## [PROBLEM REQUIREMENTS]
Search the records below for "add_attended(g, j, 5)". Return that line and all remaining lines exactly.

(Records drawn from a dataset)
+--

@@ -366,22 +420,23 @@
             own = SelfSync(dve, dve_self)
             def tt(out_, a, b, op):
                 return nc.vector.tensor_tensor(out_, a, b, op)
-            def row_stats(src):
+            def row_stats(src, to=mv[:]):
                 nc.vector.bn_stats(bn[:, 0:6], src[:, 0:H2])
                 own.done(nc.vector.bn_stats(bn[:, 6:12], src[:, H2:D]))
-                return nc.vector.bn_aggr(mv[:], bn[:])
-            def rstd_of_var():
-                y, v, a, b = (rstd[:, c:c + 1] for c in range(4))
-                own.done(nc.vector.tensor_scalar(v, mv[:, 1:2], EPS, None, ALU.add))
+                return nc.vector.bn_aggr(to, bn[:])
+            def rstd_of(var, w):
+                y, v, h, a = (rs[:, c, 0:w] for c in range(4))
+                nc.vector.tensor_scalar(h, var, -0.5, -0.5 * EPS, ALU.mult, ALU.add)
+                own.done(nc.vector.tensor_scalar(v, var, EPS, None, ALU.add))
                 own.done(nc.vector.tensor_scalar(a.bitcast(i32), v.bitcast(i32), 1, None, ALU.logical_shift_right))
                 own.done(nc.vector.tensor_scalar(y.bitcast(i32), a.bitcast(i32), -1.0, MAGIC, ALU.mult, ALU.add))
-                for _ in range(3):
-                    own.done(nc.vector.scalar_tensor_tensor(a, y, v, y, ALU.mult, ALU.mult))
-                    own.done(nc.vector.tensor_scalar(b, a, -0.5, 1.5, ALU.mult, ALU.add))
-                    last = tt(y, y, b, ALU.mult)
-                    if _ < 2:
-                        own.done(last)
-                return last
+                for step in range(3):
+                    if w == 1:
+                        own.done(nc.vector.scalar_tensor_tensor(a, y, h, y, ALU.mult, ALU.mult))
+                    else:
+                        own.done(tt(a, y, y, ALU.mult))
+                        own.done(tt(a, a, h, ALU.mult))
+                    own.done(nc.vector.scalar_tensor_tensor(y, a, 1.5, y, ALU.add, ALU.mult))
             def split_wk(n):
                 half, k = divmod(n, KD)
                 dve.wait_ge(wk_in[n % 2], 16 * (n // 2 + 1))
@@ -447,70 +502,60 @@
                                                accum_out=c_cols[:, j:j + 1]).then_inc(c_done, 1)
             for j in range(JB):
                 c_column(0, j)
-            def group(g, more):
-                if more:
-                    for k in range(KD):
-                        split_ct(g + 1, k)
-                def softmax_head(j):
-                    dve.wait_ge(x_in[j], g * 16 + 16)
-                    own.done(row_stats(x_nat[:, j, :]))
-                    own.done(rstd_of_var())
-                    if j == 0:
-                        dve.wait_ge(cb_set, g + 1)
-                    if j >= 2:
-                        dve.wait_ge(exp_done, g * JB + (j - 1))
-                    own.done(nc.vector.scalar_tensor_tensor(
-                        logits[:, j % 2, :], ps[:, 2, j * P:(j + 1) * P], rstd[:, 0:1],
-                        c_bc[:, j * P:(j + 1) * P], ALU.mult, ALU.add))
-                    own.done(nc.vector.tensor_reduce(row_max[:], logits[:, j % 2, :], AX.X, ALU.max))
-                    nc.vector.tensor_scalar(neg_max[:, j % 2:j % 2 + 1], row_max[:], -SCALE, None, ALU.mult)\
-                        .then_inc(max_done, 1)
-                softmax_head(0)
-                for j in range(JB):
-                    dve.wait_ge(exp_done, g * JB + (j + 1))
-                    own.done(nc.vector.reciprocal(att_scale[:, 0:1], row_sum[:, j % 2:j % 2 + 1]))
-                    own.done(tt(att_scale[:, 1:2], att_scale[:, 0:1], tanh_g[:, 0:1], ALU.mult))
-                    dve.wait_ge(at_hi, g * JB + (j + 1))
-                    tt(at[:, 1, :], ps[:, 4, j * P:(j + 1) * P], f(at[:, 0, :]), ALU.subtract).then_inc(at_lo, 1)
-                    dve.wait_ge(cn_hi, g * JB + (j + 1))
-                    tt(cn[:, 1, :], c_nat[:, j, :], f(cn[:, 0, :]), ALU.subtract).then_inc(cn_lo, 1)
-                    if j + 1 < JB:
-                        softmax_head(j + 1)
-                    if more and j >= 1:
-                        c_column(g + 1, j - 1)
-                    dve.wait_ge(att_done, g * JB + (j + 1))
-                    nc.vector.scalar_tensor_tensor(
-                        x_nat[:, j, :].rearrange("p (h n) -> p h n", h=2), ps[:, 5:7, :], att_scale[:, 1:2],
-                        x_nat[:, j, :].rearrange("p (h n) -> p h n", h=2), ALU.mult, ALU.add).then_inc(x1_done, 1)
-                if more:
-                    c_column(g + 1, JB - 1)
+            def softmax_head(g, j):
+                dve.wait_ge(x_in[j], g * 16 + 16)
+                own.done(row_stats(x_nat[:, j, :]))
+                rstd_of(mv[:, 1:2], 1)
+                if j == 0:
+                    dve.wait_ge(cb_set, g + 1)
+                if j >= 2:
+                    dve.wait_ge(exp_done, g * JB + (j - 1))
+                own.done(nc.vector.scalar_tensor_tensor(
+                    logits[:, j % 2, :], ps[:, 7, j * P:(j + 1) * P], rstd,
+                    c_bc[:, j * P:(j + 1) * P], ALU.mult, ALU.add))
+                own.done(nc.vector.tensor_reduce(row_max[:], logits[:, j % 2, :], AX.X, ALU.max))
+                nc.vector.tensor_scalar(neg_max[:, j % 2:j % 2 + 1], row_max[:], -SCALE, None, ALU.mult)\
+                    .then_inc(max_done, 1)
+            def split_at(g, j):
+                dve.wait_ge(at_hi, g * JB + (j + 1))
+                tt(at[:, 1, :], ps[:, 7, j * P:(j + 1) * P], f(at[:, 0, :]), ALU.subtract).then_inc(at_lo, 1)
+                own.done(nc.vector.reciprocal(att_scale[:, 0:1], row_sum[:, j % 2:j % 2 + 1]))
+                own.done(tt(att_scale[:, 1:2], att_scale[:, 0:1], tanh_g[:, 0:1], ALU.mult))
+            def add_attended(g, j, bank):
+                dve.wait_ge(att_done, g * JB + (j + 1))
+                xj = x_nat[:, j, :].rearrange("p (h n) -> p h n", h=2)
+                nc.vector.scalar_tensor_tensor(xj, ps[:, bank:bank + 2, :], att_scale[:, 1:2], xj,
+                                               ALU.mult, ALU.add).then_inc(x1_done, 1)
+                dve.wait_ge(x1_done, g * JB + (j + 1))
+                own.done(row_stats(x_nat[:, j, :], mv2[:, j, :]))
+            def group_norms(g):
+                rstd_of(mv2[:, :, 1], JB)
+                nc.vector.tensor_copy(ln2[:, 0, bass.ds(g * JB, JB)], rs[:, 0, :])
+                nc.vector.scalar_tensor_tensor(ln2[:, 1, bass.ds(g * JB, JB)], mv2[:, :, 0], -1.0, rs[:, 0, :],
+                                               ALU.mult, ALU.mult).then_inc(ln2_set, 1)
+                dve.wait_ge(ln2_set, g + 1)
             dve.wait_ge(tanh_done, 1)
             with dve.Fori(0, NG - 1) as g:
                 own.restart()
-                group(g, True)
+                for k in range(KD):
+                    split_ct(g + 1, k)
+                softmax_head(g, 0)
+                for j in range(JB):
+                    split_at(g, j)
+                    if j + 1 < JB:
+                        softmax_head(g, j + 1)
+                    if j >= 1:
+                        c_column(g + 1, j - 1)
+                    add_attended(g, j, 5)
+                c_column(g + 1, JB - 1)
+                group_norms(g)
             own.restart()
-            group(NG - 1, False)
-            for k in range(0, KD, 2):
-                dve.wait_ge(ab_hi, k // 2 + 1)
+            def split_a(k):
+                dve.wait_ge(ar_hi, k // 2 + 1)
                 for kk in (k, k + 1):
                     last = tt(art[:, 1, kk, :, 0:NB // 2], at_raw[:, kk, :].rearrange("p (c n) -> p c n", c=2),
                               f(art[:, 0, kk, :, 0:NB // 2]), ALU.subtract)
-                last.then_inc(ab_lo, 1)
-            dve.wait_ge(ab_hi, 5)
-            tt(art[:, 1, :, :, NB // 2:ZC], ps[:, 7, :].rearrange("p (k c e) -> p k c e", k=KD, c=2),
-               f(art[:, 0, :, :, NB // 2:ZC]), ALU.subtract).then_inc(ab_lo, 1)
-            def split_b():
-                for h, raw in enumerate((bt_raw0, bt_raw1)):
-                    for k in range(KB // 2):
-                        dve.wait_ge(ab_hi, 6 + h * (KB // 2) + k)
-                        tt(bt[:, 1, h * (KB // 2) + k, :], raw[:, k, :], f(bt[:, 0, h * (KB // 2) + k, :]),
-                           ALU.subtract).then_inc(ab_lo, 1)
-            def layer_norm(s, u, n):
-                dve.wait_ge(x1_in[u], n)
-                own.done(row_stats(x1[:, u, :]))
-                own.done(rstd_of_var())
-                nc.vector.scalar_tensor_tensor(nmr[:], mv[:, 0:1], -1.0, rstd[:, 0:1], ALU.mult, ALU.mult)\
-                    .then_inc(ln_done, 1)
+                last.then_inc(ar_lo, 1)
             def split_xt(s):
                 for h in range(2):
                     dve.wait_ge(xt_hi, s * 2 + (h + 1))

+--

## [SOLUTION]
+                    add_attended(g, j, 5)
+                c_column(g + 1, JB - 1)
+                group_norms(g)
             own.restart()
-            group(NG - 1, False)
-            for k in range(0, KD, 2):
-                dve.wait_ge(ab_hi, k // 2 + 1)
+            def split_a(k):
+                dve.wait_ge(ar_hi, k // 2 + 1)
                 for kk in (k, k + 1):
                     last = tt(art[:, 1, kk, :, 0:NB // 2], at_raw[:, kk, :].rearrange("p (c n) -> p c n", c=2),
                               f(art[:, 0, kk, :, 0:NB // 2]), ALU.subtract)
-                last.then_inc(ab_lo, 1)
-            dve.wait_ge(ab_hi, 5)
-            tt(art[:, 1, :, :, NB // 2:ZC], ps[:, 7, :].rearrange("p (k c e) -> p k c e", k=KD, c=2),
-               f(art[:, 0, :, :, NB // 2:ZC]), ALU.subtract).then_inc(ab_lo, 1)
-            def split_b():
-                for h, raw in enumerate((bt_raw0, bt_raw1)):
-                    for k in range(KB // 2):
-                        dve.wait_ge(ab_hi, 6 + h * (KB // 2) + k)
-                        tt(bt[:, 1, h * (KB // 2) + k, :], raw[:, k, :], f(bt[:, 0, h * (KB // 2) + k, :]),
-                           ALU.subtract).then_inc(ab_lo, 1)
-            def layer_norm(s, u, n):
-                dve.wait_ge(x1_in[u], n)
-                own.done(row_stats(x1[:, u, :]))
-                own.done(rstd_of_var())
-                nc.vector.scalar_tensor_tensor(nmr[:], mv[:, 0:1], -1.0, rstd[:, 0:1], ALU.mult, ALU.mult)\
-                    .then_inc(ln_done, 1)
+                last.then_inc(ar_lo, 1)
             def split_xt(s):
                 for h in range(2):
                     dve.wait_ge(xt_hi, s * 2 + (h + 1))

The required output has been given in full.